*** Opening of SOURCE DATA ***

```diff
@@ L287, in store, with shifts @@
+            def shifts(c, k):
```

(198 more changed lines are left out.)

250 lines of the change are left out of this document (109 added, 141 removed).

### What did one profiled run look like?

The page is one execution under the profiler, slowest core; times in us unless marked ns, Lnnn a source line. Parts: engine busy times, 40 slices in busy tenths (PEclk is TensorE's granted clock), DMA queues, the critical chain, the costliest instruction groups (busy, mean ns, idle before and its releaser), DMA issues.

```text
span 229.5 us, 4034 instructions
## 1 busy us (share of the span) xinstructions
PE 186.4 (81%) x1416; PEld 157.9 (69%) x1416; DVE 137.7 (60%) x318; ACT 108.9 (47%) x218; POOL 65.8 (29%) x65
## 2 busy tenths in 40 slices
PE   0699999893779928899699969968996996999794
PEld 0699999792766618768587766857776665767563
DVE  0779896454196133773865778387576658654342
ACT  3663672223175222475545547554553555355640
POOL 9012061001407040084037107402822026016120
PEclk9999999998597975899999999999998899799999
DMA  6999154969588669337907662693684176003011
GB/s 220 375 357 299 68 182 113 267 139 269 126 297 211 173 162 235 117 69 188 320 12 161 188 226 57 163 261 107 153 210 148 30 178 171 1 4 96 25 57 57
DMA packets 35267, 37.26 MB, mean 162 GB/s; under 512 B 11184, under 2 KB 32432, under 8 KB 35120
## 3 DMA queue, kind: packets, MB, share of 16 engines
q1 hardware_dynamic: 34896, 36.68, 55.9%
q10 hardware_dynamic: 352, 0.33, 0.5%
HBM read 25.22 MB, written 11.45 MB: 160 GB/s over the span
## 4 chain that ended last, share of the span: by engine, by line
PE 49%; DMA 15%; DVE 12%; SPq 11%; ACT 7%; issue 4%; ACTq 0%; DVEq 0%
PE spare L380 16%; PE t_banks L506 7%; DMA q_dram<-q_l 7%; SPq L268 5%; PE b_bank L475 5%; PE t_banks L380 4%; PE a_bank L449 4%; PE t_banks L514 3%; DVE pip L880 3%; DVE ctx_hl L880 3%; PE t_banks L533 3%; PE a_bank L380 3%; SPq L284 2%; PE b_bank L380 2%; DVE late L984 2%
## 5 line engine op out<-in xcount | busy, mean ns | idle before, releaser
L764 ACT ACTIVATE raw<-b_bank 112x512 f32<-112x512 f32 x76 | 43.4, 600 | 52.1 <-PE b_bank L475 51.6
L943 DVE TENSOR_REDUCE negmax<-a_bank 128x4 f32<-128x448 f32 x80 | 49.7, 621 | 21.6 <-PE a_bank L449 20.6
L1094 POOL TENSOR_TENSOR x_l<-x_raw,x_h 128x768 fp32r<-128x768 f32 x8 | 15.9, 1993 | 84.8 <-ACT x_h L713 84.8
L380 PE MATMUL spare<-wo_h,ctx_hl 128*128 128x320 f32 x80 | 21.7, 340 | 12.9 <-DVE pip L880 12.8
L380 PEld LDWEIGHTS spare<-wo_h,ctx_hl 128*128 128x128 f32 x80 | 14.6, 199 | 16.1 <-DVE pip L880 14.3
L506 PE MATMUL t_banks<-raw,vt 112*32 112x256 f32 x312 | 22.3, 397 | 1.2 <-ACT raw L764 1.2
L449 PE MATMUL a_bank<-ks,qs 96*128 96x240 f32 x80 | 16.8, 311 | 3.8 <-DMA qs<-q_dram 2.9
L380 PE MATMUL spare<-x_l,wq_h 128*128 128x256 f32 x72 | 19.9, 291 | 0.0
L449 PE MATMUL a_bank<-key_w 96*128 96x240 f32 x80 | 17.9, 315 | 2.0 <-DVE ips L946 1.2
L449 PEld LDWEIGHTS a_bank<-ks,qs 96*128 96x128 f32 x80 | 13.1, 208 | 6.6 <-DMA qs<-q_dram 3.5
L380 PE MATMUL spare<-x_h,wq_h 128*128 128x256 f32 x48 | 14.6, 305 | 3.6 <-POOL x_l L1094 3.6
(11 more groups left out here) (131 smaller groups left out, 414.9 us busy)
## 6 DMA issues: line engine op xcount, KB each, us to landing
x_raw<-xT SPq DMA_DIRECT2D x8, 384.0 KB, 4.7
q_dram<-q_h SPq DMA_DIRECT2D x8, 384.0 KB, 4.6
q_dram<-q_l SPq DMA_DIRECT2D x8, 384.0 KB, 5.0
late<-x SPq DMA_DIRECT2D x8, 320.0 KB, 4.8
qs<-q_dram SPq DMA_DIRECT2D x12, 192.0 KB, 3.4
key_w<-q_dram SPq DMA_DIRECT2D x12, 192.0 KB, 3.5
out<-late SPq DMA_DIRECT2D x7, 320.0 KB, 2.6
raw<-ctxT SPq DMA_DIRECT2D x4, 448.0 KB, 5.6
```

*** Close of SOURCE DATA ***
*** Opening of SOURCE DATA ***

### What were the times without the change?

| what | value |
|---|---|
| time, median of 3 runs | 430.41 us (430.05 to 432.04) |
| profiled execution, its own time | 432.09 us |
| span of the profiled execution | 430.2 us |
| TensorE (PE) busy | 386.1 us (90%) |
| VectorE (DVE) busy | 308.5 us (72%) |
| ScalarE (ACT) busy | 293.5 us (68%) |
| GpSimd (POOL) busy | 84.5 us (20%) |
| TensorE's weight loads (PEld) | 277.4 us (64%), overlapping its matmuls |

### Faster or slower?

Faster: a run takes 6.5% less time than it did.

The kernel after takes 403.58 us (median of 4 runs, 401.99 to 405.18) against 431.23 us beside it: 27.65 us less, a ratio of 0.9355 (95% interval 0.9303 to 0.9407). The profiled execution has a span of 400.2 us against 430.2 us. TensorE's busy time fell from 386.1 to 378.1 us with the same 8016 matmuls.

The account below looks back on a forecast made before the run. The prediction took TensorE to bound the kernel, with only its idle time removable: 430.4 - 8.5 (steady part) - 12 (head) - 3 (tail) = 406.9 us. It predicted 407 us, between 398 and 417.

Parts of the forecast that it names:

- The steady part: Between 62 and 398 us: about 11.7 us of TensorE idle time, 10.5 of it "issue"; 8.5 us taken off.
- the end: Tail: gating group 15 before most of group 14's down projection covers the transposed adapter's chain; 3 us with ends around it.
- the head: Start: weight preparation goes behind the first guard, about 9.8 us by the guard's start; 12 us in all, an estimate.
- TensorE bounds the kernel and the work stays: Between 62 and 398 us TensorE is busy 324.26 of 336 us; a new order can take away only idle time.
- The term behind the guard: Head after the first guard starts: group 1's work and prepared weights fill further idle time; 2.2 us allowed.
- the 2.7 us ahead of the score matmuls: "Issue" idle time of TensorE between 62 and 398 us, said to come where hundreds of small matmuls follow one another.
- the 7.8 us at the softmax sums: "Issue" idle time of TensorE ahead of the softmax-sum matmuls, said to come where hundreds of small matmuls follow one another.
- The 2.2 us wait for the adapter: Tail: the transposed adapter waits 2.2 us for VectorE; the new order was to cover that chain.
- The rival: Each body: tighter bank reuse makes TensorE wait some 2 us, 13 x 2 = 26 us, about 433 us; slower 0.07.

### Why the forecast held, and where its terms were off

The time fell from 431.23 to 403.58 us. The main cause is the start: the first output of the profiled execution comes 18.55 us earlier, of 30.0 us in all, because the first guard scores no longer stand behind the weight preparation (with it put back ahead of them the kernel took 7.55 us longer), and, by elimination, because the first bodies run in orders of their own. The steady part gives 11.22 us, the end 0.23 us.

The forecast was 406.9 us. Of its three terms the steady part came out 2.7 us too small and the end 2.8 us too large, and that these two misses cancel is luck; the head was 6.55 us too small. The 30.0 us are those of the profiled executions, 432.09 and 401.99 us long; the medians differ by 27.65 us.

*** Close of SOURCE DATA ***
*** Opening of SOURCE DATA ***

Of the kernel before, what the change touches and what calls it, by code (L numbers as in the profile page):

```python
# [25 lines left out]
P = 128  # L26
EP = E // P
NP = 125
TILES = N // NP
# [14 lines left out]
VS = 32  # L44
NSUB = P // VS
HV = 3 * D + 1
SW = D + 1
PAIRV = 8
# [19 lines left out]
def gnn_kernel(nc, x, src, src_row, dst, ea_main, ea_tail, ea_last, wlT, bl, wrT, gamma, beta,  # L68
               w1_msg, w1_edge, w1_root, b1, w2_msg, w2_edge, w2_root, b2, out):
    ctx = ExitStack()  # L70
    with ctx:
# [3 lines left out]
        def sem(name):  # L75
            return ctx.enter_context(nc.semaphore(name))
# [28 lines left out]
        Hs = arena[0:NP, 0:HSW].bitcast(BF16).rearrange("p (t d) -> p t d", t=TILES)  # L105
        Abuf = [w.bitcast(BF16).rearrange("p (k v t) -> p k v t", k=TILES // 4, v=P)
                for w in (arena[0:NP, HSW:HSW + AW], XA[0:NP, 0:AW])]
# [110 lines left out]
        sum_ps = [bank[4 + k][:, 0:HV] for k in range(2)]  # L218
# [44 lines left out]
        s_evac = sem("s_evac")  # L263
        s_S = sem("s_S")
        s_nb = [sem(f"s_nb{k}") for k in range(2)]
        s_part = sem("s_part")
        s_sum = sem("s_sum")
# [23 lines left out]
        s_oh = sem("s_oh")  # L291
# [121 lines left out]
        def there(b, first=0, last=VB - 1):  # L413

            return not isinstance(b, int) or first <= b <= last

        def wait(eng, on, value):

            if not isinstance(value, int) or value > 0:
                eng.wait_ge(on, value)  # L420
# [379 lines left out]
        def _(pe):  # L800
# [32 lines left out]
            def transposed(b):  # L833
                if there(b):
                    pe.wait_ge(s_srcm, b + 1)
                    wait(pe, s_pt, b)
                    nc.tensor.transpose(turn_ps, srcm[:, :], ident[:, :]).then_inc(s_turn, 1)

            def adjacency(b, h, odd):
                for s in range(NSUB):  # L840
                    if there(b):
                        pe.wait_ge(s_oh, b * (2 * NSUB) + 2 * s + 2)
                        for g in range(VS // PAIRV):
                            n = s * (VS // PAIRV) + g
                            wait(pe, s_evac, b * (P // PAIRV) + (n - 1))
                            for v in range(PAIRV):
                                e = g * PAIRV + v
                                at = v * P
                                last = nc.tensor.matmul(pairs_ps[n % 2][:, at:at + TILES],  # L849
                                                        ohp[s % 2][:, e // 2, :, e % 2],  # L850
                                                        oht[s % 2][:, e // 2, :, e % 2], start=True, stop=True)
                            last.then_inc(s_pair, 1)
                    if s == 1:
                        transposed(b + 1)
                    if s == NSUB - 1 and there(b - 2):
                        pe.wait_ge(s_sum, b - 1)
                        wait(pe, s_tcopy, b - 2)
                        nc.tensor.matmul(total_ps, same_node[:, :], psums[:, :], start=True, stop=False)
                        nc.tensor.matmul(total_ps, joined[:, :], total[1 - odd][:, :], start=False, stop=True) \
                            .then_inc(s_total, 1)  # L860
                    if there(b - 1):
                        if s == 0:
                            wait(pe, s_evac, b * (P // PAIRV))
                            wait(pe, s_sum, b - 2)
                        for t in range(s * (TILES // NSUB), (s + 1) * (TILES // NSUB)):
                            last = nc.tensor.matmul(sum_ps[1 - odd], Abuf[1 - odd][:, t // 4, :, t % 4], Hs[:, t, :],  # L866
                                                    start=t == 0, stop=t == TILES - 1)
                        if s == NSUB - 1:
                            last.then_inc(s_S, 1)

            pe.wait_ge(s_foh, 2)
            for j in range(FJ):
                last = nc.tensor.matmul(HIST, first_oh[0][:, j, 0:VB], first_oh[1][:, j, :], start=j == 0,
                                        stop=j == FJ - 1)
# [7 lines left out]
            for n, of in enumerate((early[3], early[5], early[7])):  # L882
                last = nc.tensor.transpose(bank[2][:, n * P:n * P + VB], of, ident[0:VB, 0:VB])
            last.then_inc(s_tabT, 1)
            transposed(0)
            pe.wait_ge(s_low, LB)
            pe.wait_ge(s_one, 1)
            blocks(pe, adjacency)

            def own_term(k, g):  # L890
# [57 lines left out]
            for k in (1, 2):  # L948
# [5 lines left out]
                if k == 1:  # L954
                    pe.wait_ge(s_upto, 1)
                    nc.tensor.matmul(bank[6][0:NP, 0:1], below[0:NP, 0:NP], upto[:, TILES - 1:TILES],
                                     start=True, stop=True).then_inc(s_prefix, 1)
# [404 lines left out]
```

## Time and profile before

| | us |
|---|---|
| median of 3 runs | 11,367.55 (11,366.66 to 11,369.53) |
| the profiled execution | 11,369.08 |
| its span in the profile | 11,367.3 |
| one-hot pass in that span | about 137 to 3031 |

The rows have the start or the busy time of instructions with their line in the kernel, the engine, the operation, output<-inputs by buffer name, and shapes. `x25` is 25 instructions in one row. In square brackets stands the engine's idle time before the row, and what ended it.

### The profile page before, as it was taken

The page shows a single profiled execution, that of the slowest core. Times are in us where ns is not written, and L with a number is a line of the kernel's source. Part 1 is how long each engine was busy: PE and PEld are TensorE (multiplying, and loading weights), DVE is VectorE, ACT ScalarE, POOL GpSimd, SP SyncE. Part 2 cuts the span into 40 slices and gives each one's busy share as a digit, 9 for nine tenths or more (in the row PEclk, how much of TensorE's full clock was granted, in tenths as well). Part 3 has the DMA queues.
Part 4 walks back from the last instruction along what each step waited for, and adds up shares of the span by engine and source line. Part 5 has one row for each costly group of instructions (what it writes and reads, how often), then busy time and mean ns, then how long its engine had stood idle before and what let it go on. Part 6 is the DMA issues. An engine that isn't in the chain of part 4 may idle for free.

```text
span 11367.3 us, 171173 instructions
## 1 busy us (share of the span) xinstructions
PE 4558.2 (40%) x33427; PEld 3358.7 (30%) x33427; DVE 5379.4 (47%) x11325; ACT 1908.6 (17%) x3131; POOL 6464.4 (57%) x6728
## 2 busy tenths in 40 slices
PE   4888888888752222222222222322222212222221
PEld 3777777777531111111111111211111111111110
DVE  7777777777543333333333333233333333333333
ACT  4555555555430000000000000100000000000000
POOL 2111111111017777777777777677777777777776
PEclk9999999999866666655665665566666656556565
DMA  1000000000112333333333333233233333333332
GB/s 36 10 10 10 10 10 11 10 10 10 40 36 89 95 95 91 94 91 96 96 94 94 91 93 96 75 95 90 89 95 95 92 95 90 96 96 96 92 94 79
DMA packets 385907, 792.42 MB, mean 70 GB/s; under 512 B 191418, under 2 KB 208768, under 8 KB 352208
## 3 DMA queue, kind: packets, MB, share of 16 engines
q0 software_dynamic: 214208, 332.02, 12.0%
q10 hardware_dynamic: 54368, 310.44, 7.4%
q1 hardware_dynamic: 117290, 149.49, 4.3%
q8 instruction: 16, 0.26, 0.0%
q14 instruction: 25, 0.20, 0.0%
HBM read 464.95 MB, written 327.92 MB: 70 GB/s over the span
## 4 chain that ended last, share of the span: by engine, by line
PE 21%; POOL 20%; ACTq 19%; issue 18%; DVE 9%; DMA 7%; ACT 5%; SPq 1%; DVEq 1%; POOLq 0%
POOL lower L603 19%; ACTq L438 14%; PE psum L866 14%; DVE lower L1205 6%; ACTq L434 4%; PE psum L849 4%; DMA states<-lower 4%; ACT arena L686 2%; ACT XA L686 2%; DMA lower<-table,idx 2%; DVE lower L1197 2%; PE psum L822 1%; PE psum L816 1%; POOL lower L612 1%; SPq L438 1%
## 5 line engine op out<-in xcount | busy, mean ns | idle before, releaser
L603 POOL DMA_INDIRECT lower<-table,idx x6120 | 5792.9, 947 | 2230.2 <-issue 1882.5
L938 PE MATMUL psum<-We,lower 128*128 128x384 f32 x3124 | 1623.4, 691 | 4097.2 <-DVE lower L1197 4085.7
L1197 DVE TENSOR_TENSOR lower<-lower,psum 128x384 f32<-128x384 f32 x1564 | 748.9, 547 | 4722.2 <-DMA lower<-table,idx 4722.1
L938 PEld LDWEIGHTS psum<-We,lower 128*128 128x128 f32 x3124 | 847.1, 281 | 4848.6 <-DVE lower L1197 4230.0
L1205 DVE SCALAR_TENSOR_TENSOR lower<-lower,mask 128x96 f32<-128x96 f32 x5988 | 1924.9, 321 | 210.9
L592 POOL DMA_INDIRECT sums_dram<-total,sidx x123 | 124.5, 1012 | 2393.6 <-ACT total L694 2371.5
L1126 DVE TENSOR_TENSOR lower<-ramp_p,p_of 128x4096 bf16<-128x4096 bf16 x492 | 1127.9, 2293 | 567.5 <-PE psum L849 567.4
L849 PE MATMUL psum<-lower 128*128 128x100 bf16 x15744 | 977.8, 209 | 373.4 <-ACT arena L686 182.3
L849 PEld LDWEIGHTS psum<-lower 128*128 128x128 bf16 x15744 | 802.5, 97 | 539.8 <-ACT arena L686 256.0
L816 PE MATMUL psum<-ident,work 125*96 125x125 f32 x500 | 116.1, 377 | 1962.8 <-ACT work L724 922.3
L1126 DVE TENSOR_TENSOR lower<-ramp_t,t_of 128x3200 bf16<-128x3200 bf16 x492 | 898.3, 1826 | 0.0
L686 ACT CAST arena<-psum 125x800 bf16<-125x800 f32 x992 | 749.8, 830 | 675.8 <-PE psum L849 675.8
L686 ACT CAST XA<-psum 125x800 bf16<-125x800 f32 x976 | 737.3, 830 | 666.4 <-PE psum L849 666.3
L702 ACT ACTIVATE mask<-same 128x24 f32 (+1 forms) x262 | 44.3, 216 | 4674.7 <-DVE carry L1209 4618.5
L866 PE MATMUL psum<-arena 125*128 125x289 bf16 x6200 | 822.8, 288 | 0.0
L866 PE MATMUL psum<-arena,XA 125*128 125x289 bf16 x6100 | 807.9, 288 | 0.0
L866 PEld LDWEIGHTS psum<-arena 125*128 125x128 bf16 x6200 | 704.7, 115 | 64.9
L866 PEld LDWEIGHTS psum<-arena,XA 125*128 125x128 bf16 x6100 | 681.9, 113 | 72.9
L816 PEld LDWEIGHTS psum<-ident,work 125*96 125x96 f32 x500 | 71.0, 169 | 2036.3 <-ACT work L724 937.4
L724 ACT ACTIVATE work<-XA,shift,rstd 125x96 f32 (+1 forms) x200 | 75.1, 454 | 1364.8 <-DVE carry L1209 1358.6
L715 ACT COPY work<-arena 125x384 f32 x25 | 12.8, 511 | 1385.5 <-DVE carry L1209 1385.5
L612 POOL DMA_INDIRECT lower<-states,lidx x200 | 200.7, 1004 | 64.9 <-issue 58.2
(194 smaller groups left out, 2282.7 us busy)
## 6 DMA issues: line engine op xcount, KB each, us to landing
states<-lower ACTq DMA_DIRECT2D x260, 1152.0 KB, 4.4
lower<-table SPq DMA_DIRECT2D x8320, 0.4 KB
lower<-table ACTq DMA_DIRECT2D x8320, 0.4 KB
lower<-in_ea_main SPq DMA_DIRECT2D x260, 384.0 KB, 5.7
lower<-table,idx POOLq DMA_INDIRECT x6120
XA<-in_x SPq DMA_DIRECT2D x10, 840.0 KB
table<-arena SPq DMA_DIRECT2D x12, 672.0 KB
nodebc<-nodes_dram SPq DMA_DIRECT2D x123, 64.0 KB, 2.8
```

*** Close of SOURCE DATA ***

DESCRIPTION OF THE TASK:
Extract each line from the entries above that contains the string "written".

TASK ANSWER:
HBM read 25.22 MB, written 11.45 MB: 160 GB/s over the span
The page shows a single profiled execution, that of the slowest core. Times are in us where ns is not written, and L with a number is a line of the kernel's source. Part 1 is how long each engine was busy: PE and PEld are TensorE (multiplying, and loading weights), DVE is VectorE, ACT ScalarE, POOL GpSimd, SP SyncE. Part 2 cuts the span into 40 slices and gives each one's busy share as a digit, 9 for nine tenths or more (in the row PEclk, how much of TensorE's full clock was granted, in tenths as well). Part 3 has the DMA queues.
HBM read 464.95 MB, written 327.92 MB: 70 GB/s over the span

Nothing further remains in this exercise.